PRÉTENTIONS DES PARTIES
Suivant leurs dernières conclusions du 12 juin 2025, la SA Dalkia et la société Dalkia Biomasse [Localité 5] demandent à la cour de :
— réformer l’ordonnance de référé du 19 février 2024 rectifiée matériellement le 28 février 2025 uniquement en ce qu’elle a retenu le chef de dispositif suivant : 'Prononçons la mise hors de cause de la société SA Bureau Veritas',
Et, statuant à nouveau :
— juger communes et opposables à la SA Bureau Veritas les opérations d’expertise confiées à M. [M] par ordonnance du 19 février 2024 rectifiée matériellement le 28 février 2025,
— réserver les dépens.
La société SA Bureau Veritas n’a pas constitué avocat.

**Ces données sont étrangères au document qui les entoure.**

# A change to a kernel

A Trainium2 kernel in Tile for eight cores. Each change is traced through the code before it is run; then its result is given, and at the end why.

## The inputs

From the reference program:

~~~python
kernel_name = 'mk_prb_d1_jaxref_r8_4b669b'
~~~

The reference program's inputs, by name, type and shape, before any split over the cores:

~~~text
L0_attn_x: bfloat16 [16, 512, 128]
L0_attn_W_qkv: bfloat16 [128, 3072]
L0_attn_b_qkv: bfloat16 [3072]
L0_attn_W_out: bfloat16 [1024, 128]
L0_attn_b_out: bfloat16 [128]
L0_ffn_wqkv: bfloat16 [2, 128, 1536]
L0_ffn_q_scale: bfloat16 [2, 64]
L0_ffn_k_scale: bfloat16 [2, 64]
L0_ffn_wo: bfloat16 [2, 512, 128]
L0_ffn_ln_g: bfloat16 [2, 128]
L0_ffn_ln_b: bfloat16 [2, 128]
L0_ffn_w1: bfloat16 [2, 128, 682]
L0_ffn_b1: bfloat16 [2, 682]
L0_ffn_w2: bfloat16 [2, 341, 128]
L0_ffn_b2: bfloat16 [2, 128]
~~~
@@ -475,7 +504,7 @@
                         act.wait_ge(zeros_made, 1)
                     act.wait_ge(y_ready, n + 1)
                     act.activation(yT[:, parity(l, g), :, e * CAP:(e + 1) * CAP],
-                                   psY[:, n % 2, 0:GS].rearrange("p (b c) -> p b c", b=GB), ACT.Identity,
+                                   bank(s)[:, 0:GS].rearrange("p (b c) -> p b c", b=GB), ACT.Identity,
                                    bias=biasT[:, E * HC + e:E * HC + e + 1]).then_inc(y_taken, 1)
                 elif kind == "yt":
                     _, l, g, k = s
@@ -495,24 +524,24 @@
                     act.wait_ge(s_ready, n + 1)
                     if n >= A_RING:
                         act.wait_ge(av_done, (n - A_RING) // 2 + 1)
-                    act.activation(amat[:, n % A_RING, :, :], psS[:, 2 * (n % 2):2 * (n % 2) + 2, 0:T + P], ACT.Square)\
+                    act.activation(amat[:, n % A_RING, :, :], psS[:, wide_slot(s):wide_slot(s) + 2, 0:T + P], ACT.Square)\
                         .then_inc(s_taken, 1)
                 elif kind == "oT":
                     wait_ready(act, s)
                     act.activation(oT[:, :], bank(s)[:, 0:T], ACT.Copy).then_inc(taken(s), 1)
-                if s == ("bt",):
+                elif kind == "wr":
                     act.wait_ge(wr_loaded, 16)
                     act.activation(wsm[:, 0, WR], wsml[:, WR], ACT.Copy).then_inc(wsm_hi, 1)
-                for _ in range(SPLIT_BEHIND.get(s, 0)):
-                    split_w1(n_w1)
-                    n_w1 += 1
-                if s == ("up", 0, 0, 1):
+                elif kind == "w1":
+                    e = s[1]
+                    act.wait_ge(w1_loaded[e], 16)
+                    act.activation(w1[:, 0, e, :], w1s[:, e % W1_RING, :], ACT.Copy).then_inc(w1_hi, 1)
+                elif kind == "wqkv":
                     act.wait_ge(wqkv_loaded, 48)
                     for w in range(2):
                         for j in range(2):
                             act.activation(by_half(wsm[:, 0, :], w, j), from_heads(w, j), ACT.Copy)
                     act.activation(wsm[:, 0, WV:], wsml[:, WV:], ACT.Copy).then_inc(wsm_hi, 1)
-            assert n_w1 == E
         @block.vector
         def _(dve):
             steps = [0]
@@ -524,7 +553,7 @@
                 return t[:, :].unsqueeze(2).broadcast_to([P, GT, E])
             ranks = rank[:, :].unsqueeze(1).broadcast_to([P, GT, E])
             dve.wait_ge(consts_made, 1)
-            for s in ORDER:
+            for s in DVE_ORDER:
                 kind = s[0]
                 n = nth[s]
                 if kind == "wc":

La déclaration d’appel et les dernières conclusions des appelantes lui ont été respectivement signifiées les 16 avril 2025 et 16 juin 2025 (articles 656 et 658 du Code de procédure civile).
MOTIVATION
Dans sa première ordonnance précitée, le juge des référés n’avait pas mis hors de cause la société SA Bureau Veritas dans le dispositif.
Suivant sa décision rectificative du 28 février 2025, ce magistrat a expressément prononcé la mise hors de cause du contrôleur technique.
Les appelantes reprochent au premier juge d’avoir statué en ce sens alors que 'ce point n’avait pas été évoqué à l’audience lors de laquelle la société SA Bureau Veritas n’était pas représentée'. Elles fournissent divers documents attestant sa désignation en qualité de contrôle technique et son intervention à plusieurs reprises sur le chantier au cours de l’opération de construction d’une centrale biomasse dans la commune de [Localité 5]. Elles concluent dès lors que celle-ci ne saurait être mise hors de cause afin que les opérations d’expertises judiciaires lui soient déclarées communes et opposables.
La société SA Bureau Veritas n’a pas comparu en première instance et ne comparait pas en appel. En application des dispositions de l’article 954 du code de procédure civile, la partie qui ne conclut pas ou qui, sans énoncer de nouveaux moyens, demande la confirmation du jugement est réputée s’en approprier les motifs (Civ. 1re, 20 septembre 2006, n° 05-20.001).
Les éléments suivants doivent être relevés :
Plusieurs fuites sont survenues depuis la date de la réception sans réserve du 10 octobre 2013 du lot 'réseau de chaleur’ confié à la société Sogeca par le maître de l’ouvrage Dalkia.
Dans plusieurs documents afférents au chantier, il apparaît bien que la société SA Bureau Veritas est effectivement intervenue en qualité de contrôleur technique du lot n°6.
Toutefois :
Il importe peu de constater que la société SA Bureau Veritas a été destinataire du compte rendu n°9 rédigé le 11 mars 2025 par l’expert judiciaire. En effet, ce document lui a été simplement adressé par LS et il doit être observé qu’elle n’a pas reçu tous les autres notes rédigées par M. [M].
Les appelantes ne démontrent pas avoir consulté l’expert judiciaire afin que celui-ci émette un avis sur la participation du contrôleur technique aux opérations d’expertise.
Alors que le contrat conclu entre le maître de l’ouvrage Dalkia déterminant le contenu de la mission incombant au contrôleur technique avait été produit lors des débats ayant amené le juge des référés à rendre sa première ordonnance (cf la pièce n°1), celui-ci ne figure pas dans le bordereau de pièces communiquées en appel.
Or, le contrôleur technique est soumis à la présomption de responsabilité des constructeurs, mais seulement 'dans la limite de la mission à lui confiée par le maître d’ouvrage’ en application des dispositions de l’article L 111-24 du code de la construction et de l’habitation.
Faute d’éléments suffisants permettant d’attester l’existence d’un motif légitime permettant d’attraire aux opérations d’expertise judiciaire la société SA Bureau Veritas, il convient de confirmer la décision rectifiée ayant rejeté la demande présentée par la SA Dalkia et la société Dalkia Biomasse [Localité 5].
PAR CES MOTIFS
La Cour,
— Confirme, dans les limites de l’appel, l’ordonnance du 19 février 2024, rectifiée le 28 février 2025, rendue par le juge des référés du tribunal judiciaire de Rennes ;
— Condamne la société anonyme Dalkia et la société Dalkia Biomasse [Localité 5] au paiement des dépens d’appel.